When her breasts were finally free, she arched her back, contemplating the unfamiliar weight of them, then slid into the hot water. The silky heat enveloped her and helped facilitate the mental and physical transition from lad to lady. While she lingered in the tub, she tried to envision herself perhaps enjoying the next few weeks as the jaunty Lady Georgiana. She sank deeper into the water and smiled, reminding herself that hot baths and silky undergarments were hardly trials to be endured.
An hour or so later she was languishing under the covers, in a light cotton night ra
il, slipping her feet around the clean sheets that covered the feather bed. For a brief moment, she missed the dank confines of the shipboard stable and the nearness of Cyrus and Saladeen, but quickly let go of her perverse sentimentality, burrowed deeper into the luxury of freshly laundered linen, and fell asleep.
The next morning she woke to a spectacularly sunny day, as if the weather were eager to provide a fresh start on this, her first day as Lady Georgiana. She narrowed her eyes against the brightness—that fifth Scotch might have been a mistake—then let the curtain fall back into place. She drank as much water as she could stomach, then opened her trunks filled with pantaloons and chemises and ribbons and gowns and riding habits. She opted for a dark blue velvet habit and a hat that would cover most of her short hair. By comparison, her female corset was softer, looser, and emphasized her breasts, and although it was supportive, it was far less constricting. She liked constricting, damn it.
When she was ready to go downstairs, she took a long look at herself in the mirror. Her face needed powder—she was far too dark by British standards of femininity—but otherwise she looked, well, rather pretty. She smiled at her reflection, grabbed a parasol, and tried to enjoy the swishing fabric around her legs and the luxury of so many layers cosseting her.
As she began to make her way down the stairs, she realized she was quite out of practice when it came to moving with all that skirted fabric. The silk velvet was everywhere, and there was so much of it. She nearly tripped on the last step and had to steady herself before continuing into the parlor where luncheon was being served. As she was turning in to that room, she heard a familiar deep voice coming from the front hall behind her.

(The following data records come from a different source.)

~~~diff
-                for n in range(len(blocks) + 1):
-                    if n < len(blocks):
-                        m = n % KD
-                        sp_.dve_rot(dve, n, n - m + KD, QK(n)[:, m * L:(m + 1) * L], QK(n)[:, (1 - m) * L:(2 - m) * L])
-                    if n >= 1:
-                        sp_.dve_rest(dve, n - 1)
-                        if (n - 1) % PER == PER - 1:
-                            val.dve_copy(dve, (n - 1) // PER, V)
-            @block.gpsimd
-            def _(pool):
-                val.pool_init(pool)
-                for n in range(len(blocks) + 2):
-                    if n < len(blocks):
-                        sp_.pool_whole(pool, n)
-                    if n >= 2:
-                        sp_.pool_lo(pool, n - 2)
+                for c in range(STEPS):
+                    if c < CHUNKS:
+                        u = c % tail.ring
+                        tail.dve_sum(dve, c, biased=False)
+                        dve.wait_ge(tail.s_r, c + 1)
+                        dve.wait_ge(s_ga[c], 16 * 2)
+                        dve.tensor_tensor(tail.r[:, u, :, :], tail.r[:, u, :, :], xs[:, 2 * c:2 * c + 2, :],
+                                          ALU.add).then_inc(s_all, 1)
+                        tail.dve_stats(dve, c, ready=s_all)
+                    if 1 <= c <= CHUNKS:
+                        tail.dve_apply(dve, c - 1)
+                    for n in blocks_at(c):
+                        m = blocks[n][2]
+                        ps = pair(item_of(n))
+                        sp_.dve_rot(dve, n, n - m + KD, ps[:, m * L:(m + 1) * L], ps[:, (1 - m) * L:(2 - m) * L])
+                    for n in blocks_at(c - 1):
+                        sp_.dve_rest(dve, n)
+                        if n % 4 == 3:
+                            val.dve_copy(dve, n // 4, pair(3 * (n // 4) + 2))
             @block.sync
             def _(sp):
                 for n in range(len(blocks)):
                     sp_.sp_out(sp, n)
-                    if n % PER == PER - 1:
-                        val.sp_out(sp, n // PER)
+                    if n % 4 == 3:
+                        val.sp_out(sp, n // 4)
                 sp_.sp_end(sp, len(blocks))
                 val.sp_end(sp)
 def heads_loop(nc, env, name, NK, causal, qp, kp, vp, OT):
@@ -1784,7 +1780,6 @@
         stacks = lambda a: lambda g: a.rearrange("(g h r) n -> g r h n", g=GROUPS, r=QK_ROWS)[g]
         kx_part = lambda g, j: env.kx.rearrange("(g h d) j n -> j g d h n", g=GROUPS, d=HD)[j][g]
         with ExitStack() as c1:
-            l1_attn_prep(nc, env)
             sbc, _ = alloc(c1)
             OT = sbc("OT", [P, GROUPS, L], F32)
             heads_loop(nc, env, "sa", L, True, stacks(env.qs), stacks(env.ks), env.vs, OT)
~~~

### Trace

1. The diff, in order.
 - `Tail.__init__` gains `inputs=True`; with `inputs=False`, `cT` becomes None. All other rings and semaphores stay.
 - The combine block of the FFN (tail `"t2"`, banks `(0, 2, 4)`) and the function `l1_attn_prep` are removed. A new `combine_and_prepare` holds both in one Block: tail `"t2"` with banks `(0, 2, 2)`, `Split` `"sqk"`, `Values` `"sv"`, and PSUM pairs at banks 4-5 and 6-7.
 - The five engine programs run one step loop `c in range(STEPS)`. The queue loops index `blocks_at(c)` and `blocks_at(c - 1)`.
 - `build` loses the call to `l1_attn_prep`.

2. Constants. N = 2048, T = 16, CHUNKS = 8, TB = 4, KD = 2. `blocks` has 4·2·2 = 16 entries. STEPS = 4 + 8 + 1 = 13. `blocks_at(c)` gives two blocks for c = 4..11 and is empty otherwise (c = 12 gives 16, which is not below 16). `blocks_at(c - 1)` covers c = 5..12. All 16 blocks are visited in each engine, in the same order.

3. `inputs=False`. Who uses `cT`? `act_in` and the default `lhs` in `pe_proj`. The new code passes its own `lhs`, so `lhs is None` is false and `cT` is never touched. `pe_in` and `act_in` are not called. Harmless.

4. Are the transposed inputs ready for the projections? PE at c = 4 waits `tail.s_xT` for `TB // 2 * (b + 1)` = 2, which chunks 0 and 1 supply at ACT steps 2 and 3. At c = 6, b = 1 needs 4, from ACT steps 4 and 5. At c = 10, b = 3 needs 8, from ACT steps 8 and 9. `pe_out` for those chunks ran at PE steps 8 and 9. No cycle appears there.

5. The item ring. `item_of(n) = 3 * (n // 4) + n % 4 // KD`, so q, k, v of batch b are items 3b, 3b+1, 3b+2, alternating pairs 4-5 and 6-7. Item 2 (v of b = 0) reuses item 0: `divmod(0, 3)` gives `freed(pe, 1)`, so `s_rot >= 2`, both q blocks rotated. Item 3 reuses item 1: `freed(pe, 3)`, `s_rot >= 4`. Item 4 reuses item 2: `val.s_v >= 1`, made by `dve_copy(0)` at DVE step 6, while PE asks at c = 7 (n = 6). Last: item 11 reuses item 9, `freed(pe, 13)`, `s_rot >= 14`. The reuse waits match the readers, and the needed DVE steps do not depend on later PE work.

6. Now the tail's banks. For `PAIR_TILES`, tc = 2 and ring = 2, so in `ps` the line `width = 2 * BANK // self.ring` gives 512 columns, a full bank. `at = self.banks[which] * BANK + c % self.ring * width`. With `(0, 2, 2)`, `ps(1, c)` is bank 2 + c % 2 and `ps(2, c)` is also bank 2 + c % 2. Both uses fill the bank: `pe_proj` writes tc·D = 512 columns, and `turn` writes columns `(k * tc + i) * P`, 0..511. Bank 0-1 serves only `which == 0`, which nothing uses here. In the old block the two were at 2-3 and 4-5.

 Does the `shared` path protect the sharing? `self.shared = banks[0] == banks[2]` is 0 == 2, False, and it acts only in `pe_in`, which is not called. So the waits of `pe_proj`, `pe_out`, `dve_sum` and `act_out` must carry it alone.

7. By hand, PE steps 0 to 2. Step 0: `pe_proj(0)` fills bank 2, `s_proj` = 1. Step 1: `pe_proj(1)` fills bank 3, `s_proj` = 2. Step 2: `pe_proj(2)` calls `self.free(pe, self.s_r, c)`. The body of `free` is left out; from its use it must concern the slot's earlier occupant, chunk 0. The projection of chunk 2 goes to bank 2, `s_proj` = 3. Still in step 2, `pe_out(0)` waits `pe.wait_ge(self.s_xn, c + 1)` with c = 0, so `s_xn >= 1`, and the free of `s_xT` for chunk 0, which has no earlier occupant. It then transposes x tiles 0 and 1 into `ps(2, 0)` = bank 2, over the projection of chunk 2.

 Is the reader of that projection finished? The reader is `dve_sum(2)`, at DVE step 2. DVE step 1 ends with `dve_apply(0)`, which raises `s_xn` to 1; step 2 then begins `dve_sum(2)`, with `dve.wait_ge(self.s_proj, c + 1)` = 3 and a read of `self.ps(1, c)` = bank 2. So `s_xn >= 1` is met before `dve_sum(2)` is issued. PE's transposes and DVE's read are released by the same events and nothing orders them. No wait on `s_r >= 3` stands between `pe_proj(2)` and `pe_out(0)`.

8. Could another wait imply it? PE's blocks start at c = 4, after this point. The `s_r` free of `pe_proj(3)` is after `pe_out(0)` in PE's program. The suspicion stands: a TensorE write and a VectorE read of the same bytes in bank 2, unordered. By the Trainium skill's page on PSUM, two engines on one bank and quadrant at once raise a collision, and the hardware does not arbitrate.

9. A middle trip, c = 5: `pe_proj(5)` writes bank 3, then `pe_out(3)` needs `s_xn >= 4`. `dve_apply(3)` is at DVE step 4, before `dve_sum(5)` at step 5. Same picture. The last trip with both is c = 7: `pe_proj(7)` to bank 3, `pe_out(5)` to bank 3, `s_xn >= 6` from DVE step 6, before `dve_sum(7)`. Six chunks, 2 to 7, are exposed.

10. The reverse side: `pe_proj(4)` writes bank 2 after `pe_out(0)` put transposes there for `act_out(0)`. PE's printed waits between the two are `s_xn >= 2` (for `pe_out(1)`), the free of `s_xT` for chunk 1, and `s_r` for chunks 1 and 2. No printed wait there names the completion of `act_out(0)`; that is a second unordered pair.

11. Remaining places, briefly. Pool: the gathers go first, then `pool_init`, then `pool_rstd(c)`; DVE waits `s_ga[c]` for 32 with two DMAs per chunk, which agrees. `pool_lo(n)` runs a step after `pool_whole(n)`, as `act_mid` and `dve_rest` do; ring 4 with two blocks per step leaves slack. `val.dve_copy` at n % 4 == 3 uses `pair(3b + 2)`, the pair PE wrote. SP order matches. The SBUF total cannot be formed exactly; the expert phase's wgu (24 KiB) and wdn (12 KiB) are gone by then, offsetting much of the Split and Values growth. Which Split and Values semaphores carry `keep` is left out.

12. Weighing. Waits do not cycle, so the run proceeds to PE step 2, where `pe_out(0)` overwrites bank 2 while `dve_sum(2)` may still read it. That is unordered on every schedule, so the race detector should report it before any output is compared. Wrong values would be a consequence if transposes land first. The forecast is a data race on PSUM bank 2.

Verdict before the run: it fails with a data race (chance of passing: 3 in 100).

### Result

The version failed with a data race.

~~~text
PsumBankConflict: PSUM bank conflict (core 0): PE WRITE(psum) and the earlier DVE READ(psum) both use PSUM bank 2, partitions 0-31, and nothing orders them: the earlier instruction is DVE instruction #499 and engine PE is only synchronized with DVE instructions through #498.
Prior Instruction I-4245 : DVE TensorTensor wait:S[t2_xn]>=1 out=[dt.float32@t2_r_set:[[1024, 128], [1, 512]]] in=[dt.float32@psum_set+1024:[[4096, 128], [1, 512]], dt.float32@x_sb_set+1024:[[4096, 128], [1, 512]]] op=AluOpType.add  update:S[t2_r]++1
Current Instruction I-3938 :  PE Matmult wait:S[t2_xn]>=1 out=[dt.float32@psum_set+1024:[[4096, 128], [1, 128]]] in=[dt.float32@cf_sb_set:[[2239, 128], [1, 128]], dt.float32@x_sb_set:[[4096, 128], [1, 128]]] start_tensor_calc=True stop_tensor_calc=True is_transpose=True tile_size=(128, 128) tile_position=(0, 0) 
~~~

“She should have arrived by now. Are you certain? Lady Georgiana Cambury?”
She wheeled around and was unable to repress a squeal of delight. “Trevor!”
He glanced in her direction and his face bloomed with pleasure on seeing her. “There you are!” He turned with a lordly look of disappointment to the innkeeper. “She is right there and she is quite obviously the most beautiful creature this side of the Channel. How you could have missed her arrival, I cannot understand.”